少々、好きでございます

 エッセイのような物を掲載しようと思い、その一作目がネガティブ寄りな感情と布団袋とかいうおおよそ共感しにくい物になってしまった。

 まあ、それも私ということで。今後もそんなことを綴っていくのだろうなと思うのだけれど、けれどせめて二回目は「好きなこと」を書こうと思った。

 そしてぱたりと止まる。

 私は、何が好きなんですか、私。

 大いに語れるほど好きな物は何ですか、私。

 ……。

 むぅ。


 ないです。

 ――好きな物事はあるけれど、語れるほどではない。

 というところまで考えてから、ふと思った。

 少し好きなんだけど、ということを語ってダメだと誰が言った。

 誰も言っていない。

 私が少し見栄っ張りで、エッセイのような物を書くのであれば語れるほどの知識があって比較対象についても言及できなければ、と勝手に思っているだけである。
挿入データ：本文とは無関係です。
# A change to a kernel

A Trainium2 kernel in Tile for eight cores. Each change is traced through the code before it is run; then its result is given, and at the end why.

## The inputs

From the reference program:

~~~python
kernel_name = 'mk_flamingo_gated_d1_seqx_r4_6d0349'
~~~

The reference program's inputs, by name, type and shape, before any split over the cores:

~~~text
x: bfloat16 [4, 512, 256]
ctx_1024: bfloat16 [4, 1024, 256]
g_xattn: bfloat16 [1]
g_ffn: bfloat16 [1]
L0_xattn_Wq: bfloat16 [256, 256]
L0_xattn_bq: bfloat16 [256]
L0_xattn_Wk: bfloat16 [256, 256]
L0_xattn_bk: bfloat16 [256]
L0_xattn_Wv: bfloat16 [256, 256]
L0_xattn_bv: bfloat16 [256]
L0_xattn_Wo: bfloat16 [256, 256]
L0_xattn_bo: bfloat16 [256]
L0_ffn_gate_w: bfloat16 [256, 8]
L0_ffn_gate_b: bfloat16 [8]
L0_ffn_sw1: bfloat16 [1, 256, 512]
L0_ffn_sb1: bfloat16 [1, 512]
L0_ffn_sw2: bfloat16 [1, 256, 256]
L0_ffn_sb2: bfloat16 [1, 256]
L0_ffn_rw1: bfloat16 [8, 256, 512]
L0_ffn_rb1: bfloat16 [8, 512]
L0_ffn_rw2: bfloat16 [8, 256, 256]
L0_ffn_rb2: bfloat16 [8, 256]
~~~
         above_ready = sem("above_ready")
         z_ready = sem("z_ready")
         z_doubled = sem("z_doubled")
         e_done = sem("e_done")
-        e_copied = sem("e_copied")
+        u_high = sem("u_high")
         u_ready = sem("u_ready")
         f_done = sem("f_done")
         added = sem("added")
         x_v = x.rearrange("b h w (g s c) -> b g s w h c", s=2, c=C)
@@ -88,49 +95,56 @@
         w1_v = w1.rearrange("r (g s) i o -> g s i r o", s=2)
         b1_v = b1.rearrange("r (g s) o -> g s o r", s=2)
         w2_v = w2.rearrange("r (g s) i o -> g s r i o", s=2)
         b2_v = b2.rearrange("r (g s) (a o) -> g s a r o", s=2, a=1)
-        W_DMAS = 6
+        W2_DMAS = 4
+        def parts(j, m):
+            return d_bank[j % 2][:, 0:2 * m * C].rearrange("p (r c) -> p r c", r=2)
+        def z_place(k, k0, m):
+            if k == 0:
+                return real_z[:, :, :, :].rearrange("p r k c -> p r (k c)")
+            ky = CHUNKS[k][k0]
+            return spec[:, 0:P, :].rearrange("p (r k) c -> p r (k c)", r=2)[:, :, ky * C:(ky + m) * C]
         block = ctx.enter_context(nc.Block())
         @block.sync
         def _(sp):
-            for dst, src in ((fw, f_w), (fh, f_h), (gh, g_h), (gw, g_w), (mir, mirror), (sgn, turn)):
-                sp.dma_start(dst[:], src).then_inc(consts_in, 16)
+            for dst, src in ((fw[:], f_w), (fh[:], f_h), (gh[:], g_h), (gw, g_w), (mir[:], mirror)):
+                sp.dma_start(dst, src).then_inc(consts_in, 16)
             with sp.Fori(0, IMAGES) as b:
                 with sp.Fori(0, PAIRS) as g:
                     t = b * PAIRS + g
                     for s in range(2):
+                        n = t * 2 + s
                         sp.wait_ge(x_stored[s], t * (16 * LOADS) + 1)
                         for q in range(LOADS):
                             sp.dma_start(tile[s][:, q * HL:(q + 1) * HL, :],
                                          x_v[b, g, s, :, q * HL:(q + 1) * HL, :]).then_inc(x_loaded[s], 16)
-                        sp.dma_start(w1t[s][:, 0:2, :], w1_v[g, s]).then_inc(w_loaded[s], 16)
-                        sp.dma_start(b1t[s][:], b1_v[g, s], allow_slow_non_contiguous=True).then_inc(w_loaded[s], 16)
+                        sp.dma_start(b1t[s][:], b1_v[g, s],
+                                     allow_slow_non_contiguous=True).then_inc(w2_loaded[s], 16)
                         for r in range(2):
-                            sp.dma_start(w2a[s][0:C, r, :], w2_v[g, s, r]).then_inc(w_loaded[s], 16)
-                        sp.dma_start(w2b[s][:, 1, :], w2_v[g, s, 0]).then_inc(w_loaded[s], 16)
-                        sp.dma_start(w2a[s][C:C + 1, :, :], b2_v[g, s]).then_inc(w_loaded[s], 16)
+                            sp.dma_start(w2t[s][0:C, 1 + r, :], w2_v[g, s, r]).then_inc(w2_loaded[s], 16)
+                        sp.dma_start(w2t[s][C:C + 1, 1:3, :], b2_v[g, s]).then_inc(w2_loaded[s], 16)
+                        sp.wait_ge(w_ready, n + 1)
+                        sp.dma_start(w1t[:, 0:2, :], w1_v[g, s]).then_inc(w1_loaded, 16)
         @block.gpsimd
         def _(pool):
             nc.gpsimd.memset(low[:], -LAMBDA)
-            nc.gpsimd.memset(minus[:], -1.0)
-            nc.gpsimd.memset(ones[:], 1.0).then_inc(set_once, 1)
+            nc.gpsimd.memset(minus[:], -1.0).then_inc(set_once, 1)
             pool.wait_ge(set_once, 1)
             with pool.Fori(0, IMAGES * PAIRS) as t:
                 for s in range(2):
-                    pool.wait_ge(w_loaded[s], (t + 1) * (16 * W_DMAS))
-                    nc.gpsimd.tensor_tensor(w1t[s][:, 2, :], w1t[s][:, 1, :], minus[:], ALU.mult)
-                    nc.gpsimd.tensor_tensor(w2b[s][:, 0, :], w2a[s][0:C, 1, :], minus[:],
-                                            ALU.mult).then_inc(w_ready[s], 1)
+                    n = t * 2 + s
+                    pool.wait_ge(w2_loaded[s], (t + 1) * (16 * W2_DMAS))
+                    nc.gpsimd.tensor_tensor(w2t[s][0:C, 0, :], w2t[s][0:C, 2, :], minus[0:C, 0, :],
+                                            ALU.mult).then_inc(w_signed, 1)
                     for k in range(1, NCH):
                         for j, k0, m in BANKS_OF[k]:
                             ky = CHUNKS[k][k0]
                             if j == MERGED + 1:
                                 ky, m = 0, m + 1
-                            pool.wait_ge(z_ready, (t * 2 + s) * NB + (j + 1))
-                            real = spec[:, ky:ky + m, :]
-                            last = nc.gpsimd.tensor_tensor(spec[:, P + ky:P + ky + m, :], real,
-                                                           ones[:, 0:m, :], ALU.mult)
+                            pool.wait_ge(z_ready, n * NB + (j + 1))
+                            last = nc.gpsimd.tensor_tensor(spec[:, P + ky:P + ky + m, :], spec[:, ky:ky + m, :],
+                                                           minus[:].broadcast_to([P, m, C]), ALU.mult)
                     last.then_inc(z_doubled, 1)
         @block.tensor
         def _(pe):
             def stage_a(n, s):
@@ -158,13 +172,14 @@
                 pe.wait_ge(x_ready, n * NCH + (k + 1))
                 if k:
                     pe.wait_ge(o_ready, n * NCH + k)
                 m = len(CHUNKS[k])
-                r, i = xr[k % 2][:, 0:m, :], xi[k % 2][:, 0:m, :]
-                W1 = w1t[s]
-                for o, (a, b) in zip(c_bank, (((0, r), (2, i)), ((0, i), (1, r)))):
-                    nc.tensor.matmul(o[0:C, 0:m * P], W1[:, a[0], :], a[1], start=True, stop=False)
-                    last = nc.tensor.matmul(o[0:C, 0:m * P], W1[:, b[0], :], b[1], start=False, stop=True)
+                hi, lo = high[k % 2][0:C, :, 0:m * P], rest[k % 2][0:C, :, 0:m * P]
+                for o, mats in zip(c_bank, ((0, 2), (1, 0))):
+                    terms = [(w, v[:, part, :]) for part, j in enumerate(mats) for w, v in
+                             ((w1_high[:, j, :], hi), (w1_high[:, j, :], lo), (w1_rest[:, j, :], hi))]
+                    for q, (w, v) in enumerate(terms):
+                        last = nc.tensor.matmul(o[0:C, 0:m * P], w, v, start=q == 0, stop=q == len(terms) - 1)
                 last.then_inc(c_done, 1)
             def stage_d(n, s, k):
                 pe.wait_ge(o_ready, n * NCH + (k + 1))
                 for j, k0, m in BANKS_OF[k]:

「そうですよね、あれそれのなになにはこうでこれあれのあれあれはああだから、過去作と比べるとうんたららん」

 とでも識者からコメントが来たら困るどうしようと思っているだけである。

 一瞬「たしなむ」という言葉も浮かんだが、少し、違うのだ。

 何が違うのか自分でもわからなかったので、角川国語辞典新版を引いてみた。


たしなむ

①このむ。「書を―・む」「酒を―・む」

②心がける。「けいこを―・む」「年来―・んできた芸」

③つつしむ。「身を―・む」「少しは―・なさい」


 書き出してからなんだこれ面倒だなコピペできるweblioにすれば良かったと後悔しつつ角川の回し者ではないと、もう一度書いておく。

 やはり②と③の意味が①にも影響しているように思う。慎み深く、励むようなことではないのだ。

 少し好きだ。ただそれだけだ。


 音楽が好きです。クラシックやロックが好きです。今聞いているのはシベリウスのヴァイオリン協奏曲ニ短調作品47です。他のシベリウスの作品や、この曲がどんな時代の何を表しているかとかは知りません。知ったらそれはそれで面白そうですよね。


 本を読むのが好きです。好きな作家は司馬遼太郎と池波正太郎、高村薫、吉村昭、小野不由美です。これらの作家の作品を全部読んではいませんし、一部をそらんじている訳でもありませんが、読んでいて心地よかったり、没頭できるのはこのラインです。


 映画を見るのが好きです。殺し屋が出てくる作品を割と好んで観ています。劇中、30分に4~5人くらいはぽこぽことやってほしいものです。何度も観た、という映画は「コンスタンティン」「ダンケルク」「ファイトクラブ」です。三作とも殺し屋が出てきませんが気にしないでください。


 食べるのが好きです。さくっとしてふわっといいかおりが広がる食べ物を好みます。バターの香りがするクッキーや、アップルパイ。皮がぱりっと焼かれた鳥の……オーブン焼きなのかグリルなのかとかはわかりません。自分で作るよりも作られたものを食べるのが好きです。


 おお、なんだか楽しくなってきた。


 動物が好きです。生き物は割と何でも好きですが、永久に眺めていたいのはイグアナです。神々しい顔、愛らしい動き。ガラパゴス島の映像とか流れていたら何もしなくなると思います。猫や犬も普通に好きですが、残念ながら一度、犬は蹴り飛ばしたことがあります。身の保全のための致し方ないことでした。それから、好きな動物から節足動物は除外します。


 少し悲しくなってきた。あと二つくらいで挽回しよう。


 きらきら光る小粒の物が好きです。宝石とか高価な物は持っていませんし、あまり興味がないので、ガラス玉とか名も知らない石でいいのです、透明か半透明で、すぐになくしてしまいそうな程に小さくて、ぴかぴかではなくきらきらする物が好きです。


 神社が好きです。神社の何が好きなのか書こうとしたけど上手く書けそうにありません。信心深いとは言いがたいのですが、神社があるとなんとなく気になって、徒歩だと鳥居に吸い込まれそうなのを少し我慢する必要があります。車だと確実に脇見運転をしてしまうのでカーナビに音声案内が欲しいです。

「三百㍍先、神社です。ご注意ください」


 これらの物事が、私は少々、好きでございます。